#### [Problem statement]
In the records that follow, count each line where the string "chunks" occurs. Provide the total and no other text.

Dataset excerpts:
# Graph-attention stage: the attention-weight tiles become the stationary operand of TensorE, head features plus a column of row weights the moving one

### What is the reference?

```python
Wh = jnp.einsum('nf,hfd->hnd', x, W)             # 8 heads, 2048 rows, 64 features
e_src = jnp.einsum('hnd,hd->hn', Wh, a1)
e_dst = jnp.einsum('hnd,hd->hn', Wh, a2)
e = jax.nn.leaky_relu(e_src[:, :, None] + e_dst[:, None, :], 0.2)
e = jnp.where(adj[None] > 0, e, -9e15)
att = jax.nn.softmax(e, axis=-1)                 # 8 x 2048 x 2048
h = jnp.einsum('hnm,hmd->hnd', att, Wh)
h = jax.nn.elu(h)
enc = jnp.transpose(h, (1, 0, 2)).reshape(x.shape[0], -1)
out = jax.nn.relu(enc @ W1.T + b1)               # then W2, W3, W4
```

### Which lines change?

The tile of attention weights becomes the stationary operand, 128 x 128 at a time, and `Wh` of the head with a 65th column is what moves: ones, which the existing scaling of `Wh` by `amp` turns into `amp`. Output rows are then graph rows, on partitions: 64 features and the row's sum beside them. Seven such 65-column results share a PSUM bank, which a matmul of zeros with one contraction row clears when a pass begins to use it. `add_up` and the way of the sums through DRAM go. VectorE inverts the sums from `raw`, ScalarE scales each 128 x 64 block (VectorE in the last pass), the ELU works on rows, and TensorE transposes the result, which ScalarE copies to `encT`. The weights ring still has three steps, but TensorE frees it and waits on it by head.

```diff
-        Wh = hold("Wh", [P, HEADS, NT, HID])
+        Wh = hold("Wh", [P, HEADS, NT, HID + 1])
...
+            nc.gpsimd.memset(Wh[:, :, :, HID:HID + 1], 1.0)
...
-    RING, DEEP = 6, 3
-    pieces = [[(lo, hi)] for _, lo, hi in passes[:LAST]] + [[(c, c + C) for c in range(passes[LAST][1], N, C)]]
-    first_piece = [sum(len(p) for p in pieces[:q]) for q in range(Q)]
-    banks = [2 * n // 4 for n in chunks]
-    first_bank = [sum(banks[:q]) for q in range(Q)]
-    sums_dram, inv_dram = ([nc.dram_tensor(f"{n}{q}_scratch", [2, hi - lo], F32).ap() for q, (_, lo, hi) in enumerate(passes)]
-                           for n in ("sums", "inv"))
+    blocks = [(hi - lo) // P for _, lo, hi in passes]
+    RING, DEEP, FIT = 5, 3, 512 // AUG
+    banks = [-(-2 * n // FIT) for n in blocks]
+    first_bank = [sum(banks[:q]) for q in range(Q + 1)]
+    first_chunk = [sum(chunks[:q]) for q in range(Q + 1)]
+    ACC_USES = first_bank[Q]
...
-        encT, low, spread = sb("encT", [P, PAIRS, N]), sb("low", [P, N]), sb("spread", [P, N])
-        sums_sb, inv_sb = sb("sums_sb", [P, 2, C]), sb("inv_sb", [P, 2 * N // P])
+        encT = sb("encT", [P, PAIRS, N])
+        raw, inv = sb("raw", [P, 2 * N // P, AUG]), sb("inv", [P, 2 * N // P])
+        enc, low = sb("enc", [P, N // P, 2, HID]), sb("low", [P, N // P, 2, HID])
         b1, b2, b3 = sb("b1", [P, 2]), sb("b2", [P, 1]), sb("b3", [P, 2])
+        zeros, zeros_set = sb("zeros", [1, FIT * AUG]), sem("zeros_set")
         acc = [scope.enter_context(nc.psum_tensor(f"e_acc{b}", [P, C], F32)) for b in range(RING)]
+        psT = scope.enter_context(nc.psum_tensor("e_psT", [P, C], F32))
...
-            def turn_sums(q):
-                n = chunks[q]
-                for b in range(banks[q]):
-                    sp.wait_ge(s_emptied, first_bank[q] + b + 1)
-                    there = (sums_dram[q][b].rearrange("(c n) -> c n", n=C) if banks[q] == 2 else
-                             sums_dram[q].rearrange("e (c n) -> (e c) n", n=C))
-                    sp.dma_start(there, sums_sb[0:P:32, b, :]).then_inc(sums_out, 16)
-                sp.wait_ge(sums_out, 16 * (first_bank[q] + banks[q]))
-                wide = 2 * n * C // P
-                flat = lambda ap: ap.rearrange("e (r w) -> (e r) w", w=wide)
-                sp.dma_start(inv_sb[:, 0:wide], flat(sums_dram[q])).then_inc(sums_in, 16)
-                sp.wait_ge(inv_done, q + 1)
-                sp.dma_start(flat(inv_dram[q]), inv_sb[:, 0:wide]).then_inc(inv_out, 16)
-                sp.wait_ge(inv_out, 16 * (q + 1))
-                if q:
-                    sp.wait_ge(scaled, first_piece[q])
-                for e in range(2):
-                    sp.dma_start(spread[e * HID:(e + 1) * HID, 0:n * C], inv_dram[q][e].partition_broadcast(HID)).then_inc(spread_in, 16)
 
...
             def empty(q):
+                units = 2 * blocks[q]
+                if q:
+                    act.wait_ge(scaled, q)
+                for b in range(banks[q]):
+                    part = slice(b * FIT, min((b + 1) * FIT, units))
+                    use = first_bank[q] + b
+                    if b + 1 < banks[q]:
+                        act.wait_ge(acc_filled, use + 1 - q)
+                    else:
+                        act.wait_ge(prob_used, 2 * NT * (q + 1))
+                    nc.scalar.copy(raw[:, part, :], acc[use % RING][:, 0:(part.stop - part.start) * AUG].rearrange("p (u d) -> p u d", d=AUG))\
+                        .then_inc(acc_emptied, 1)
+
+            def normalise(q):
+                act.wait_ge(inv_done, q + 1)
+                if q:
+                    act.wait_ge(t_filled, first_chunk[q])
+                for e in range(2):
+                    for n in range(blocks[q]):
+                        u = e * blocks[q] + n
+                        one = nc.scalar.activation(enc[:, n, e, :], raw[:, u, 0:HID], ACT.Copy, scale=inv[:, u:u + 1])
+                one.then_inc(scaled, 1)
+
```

#### [Solution below]
3